[Start of section]

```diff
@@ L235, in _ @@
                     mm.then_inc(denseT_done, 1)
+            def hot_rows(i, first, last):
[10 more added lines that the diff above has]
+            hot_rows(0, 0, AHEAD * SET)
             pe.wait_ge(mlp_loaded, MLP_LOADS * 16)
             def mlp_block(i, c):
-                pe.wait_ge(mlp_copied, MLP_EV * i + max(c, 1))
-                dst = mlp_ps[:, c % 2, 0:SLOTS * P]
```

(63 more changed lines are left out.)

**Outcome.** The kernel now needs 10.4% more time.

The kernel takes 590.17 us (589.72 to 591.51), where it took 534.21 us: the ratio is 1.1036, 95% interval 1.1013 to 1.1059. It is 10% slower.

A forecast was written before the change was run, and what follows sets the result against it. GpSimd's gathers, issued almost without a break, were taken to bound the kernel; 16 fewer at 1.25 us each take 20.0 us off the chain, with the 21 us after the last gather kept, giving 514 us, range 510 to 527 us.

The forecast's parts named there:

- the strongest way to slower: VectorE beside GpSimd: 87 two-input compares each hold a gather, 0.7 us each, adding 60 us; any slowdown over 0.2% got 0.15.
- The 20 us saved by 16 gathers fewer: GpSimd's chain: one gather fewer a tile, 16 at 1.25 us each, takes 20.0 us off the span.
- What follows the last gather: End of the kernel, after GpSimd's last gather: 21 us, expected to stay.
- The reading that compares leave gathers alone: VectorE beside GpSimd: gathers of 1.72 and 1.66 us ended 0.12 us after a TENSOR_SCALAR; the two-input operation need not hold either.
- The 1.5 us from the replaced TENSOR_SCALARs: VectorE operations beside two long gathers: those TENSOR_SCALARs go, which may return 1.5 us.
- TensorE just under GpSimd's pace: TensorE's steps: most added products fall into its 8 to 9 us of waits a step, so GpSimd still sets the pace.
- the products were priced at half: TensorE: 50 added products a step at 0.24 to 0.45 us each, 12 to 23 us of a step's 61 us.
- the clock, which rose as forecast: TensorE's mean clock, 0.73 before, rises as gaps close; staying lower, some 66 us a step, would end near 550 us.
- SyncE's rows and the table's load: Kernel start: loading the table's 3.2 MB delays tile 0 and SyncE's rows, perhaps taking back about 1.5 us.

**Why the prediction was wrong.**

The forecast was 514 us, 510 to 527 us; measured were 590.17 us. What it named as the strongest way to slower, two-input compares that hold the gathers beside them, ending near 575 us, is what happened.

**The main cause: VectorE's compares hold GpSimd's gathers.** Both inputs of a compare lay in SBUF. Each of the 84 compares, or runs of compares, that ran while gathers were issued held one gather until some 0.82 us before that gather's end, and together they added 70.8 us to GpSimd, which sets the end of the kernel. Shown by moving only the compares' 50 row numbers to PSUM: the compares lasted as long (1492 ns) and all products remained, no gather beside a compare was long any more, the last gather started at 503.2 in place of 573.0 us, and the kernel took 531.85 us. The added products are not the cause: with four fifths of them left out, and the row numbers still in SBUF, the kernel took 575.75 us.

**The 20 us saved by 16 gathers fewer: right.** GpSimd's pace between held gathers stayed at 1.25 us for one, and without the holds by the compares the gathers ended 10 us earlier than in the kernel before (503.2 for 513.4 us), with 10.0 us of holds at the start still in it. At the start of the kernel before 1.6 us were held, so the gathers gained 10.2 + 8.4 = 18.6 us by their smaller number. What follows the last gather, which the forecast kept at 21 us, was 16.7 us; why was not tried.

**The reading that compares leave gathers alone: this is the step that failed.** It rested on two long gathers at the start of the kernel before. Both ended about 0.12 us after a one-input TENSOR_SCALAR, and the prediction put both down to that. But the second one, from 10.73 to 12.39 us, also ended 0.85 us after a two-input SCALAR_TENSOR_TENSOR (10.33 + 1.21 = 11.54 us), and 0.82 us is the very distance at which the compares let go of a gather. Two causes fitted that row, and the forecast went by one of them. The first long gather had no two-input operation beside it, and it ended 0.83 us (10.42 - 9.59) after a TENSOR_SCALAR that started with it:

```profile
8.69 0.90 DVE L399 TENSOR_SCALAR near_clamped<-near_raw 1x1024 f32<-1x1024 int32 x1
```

[End of section]
[Start of section]

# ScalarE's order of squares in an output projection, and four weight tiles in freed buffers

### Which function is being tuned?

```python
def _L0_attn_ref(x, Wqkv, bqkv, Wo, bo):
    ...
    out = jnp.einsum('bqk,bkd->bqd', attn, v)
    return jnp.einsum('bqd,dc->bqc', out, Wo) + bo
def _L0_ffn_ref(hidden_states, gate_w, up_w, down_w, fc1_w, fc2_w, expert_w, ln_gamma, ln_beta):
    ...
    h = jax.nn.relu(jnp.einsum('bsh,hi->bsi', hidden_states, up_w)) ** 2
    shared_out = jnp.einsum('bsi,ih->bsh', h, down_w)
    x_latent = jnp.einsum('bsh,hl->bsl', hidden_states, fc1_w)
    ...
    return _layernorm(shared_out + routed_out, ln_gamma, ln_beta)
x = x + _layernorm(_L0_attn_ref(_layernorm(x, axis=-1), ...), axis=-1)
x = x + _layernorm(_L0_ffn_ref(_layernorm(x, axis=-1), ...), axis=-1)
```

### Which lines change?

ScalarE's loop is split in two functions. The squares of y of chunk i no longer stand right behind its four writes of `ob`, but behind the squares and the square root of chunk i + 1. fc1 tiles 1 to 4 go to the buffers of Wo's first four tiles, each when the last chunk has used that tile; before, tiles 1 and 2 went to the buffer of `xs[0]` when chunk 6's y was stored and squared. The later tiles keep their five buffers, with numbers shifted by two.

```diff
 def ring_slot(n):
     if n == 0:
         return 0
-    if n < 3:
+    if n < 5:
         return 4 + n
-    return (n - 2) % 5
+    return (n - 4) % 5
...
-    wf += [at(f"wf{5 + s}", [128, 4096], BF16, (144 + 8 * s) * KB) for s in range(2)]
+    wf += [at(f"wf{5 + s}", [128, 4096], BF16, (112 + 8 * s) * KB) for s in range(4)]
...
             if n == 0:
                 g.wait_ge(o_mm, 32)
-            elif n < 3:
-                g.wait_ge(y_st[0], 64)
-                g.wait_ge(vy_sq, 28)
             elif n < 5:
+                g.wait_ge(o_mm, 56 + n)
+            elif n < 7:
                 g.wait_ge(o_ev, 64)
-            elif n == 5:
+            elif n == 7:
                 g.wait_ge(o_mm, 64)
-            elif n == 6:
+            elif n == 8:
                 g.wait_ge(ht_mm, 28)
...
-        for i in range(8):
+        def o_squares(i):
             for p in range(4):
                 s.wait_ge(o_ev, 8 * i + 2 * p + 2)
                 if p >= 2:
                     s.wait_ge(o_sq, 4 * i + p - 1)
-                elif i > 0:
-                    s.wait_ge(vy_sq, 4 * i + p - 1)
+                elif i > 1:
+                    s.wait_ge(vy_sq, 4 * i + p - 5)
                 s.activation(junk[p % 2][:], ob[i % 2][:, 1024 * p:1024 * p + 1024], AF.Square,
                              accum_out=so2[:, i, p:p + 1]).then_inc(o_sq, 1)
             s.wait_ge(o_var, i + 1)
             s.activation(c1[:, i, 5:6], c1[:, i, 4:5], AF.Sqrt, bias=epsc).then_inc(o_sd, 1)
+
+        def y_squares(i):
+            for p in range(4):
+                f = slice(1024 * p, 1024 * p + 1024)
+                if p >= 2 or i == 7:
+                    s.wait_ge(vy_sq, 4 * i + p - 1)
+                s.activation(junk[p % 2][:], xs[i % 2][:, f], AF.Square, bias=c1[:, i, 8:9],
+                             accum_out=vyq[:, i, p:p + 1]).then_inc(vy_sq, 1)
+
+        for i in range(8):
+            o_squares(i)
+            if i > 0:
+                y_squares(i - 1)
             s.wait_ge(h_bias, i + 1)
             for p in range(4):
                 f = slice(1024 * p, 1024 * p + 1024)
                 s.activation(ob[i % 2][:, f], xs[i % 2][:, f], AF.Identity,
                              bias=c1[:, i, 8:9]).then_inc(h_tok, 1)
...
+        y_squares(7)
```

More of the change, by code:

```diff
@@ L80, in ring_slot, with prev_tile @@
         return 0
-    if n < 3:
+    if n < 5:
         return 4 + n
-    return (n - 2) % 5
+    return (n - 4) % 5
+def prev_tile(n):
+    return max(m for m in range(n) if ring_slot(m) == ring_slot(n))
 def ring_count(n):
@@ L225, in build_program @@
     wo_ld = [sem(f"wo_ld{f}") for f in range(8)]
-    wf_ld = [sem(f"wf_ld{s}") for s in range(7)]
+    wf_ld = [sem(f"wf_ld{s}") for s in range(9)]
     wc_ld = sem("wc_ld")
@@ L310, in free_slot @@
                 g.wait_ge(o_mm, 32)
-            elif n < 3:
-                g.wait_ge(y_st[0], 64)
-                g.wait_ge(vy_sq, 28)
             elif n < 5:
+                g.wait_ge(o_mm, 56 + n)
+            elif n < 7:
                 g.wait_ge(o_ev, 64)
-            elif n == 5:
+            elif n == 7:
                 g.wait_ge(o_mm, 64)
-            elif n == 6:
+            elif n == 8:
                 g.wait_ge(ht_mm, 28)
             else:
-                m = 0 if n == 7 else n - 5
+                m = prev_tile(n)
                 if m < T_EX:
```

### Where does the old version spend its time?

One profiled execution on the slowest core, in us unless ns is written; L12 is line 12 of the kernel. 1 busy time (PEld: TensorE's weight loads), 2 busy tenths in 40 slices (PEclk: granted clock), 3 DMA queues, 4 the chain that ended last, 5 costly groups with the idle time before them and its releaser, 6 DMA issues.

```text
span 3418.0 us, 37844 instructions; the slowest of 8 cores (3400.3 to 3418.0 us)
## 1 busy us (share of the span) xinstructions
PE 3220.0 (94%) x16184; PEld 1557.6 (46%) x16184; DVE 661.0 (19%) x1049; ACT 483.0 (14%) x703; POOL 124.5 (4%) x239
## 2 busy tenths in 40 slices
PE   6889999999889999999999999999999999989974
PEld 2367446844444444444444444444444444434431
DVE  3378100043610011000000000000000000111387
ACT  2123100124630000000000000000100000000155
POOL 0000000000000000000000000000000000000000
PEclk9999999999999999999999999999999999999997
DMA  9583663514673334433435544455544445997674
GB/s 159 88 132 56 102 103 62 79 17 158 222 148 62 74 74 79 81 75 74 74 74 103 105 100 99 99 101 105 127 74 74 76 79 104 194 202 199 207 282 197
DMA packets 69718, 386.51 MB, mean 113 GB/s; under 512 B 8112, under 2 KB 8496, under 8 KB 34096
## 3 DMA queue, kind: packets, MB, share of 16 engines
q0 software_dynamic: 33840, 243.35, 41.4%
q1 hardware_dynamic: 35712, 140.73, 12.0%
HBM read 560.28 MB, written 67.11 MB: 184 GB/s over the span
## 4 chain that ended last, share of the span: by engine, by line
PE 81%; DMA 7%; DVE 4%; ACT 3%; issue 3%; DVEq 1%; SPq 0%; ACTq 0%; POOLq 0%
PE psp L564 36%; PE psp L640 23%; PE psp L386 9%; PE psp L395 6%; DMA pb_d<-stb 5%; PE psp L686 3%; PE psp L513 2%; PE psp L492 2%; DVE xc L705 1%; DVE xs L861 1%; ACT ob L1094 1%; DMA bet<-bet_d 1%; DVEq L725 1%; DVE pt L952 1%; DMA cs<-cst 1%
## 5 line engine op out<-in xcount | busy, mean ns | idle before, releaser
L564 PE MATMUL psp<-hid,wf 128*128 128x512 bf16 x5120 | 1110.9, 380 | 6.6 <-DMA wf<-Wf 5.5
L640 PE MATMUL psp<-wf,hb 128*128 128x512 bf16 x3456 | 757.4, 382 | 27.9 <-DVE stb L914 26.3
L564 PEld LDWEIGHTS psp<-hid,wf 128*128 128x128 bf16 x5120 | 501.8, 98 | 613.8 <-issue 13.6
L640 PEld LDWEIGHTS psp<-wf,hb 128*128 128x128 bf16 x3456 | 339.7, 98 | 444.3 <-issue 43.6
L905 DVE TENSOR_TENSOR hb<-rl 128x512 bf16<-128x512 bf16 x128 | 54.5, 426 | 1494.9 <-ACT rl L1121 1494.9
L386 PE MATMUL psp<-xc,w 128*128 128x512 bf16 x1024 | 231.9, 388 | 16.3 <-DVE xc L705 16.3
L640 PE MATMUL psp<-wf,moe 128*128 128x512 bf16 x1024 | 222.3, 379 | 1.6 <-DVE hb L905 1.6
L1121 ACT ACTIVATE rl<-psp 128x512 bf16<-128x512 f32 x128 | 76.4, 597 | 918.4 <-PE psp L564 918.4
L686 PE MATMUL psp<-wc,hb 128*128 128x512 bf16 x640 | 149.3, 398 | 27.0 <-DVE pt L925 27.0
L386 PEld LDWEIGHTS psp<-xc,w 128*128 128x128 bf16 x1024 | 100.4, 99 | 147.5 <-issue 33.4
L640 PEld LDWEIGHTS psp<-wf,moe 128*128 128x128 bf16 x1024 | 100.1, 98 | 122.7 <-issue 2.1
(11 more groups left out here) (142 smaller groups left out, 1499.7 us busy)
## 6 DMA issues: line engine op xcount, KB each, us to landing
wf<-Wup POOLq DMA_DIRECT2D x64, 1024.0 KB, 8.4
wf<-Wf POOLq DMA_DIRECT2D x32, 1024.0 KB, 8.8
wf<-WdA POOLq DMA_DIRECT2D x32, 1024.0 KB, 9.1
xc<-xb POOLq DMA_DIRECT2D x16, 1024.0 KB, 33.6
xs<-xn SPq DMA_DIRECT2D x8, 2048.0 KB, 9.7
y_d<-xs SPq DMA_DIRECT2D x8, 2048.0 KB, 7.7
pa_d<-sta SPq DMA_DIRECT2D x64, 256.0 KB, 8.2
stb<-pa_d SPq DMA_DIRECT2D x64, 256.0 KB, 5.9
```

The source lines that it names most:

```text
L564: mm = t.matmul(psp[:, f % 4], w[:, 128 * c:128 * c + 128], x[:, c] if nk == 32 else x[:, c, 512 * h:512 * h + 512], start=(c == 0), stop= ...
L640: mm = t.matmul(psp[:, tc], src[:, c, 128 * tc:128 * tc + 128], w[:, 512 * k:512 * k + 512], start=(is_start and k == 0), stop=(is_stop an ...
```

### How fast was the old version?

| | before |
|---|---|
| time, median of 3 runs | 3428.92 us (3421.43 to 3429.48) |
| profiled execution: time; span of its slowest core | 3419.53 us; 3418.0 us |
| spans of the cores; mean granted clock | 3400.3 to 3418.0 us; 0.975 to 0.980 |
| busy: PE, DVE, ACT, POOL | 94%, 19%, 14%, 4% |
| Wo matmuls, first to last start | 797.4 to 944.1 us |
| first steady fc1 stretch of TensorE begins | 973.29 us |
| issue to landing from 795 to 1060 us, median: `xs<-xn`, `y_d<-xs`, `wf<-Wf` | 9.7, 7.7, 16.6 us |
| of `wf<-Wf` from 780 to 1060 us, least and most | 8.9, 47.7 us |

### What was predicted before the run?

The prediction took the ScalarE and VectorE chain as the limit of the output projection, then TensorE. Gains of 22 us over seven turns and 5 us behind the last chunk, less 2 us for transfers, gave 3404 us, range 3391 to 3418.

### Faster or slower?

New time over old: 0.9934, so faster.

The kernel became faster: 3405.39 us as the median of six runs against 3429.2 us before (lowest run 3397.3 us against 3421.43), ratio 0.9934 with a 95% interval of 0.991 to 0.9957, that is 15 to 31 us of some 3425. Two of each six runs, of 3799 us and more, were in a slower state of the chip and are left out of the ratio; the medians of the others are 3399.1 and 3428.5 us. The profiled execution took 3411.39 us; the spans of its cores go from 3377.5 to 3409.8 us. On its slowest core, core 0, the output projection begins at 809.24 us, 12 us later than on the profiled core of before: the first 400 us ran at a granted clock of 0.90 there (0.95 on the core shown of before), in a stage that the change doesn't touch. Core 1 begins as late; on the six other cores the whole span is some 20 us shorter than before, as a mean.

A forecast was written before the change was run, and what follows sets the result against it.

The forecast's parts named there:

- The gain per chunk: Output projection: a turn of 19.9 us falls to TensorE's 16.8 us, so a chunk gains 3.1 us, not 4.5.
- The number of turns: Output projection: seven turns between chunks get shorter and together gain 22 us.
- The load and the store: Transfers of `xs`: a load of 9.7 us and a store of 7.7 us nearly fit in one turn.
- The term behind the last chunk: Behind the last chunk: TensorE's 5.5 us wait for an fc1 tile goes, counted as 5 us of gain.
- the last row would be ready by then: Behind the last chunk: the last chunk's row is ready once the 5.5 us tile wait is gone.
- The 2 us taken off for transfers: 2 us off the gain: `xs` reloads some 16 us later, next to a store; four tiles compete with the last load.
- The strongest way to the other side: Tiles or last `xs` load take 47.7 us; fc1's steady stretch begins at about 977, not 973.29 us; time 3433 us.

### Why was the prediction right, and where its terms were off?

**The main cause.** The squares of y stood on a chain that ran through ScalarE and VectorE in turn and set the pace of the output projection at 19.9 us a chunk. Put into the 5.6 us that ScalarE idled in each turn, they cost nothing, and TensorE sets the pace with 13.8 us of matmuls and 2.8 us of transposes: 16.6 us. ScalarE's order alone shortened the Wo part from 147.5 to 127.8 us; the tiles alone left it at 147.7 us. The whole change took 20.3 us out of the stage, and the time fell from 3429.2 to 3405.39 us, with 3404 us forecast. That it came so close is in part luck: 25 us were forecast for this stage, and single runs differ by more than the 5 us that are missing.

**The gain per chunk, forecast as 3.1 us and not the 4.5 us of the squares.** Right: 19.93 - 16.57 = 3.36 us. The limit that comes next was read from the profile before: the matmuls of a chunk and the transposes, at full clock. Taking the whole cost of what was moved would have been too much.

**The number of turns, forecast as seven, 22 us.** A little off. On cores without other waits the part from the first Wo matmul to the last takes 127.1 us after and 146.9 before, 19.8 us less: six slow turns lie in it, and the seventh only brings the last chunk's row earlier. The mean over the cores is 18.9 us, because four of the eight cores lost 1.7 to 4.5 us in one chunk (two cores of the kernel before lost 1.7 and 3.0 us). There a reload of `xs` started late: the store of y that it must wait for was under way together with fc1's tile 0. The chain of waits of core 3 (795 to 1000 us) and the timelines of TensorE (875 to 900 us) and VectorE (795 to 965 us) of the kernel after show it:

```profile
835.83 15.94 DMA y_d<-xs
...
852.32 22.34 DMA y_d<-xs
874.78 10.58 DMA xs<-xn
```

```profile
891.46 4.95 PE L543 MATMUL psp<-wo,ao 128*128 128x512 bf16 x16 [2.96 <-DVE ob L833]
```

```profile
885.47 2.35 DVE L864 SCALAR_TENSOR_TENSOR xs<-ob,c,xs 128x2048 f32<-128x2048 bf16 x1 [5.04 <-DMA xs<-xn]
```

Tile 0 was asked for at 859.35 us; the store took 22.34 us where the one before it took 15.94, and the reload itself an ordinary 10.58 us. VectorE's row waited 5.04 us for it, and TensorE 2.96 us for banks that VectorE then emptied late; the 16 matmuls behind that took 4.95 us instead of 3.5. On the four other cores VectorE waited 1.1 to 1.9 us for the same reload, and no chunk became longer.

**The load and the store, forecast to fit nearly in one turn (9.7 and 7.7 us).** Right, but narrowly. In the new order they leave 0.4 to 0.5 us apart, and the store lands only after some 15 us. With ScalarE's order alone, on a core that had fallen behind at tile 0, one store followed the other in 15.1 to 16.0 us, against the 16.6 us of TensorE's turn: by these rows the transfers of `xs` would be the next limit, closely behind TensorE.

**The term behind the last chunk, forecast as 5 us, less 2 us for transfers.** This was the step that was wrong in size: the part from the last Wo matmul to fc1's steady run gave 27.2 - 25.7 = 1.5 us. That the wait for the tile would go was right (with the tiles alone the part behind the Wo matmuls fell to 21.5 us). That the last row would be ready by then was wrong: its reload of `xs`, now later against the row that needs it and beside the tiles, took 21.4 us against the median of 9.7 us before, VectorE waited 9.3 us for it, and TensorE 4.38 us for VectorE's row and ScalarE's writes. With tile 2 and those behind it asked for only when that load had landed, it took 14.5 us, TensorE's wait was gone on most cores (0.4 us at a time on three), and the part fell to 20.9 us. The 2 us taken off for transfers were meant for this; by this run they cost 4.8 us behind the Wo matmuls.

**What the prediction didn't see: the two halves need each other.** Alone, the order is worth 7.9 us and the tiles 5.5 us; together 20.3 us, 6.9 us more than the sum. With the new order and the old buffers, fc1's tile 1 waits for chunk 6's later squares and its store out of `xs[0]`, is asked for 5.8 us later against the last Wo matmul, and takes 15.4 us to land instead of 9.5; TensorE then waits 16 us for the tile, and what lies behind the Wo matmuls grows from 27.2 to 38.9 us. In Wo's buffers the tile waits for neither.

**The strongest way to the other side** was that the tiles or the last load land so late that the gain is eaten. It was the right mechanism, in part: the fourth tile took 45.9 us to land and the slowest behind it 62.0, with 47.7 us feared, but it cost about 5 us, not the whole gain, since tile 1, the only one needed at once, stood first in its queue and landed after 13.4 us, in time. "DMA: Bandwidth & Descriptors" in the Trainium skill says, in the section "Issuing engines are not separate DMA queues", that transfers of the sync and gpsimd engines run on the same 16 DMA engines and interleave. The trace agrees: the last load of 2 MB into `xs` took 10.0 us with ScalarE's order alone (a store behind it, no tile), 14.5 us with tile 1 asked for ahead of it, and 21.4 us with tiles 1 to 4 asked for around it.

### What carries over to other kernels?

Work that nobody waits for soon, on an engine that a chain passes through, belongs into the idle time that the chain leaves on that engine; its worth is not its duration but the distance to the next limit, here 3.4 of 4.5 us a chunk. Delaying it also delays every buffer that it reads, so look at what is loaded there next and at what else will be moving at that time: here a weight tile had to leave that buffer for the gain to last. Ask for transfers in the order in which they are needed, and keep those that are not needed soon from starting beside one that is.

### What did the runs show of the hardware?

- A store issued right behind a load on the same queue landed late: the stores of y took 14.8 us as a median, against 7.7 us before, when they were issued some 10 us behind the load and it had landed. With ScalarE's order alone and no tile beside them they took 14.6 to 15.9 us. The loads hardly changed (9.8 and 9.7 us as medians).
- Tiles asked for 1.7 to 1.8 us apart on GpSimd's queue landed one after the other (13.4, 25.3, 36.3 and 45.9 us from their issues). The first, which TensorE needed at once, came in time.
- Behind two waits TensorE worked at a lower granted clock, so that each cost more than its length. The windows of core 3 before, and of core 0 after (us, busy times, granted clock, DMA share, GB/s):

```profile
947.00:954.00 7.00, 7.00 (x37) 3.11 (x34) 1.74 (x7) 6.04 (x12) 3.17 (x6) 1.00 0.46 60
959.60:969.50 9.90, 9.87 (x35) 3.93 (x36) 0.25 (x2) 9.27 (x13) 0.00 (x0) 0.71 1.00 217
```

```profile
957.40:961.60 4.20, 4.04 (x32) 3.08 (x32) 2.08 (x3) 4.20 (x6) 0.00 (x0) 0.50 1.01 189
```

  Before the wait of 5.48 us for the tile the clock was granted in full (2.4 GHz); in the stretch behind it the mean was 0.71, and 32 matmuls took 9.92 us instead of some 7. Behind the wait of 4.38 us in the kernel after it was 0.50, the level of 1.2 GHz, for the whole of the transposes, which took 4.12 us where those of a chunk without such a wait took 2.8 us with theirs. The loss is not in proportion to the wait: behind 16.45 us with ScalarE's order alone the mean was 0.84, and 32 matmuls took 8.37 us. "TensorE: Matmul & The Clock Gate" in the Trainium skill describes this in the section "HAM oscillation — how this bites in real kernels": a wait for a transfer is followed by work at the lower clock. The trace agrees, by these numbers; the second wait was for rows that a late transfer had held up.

[End of section]

• [Exercise goal] Go through the listing above and copy each line in which the string "reading" is found.

• [Exercise solution]
- The reading that compares leave gathers alone: VectorE beside GpSimd: gathers of 1.72 and 1.66 us ended 0.12 us after a TENSOR_SCALAR; the two-input operation need not hold either.
**The reading that compares leave gathers alone: this is the step that failed.** It rested on two long gathers at the start of the kernel before. Both ended about 0.12 us after a one-input TENSOR_SCALAR, and the prediction put both down to that. But the second one, from 10.73 to 12.39 us, also ended 0.85 us after a two-input SCALAR_TENSOR_TENSOR (10.33 + 1.21 = 11.54 us), and 0.82 us is the very distance at which the compares let go of a gather. Two causes fitted that row, and the forecast went by one of them. The first long gather had no two-input operation beside it, and it ended 0.83 us (10.42 - 9.59) after a TENSOR_SCALAR that started with it:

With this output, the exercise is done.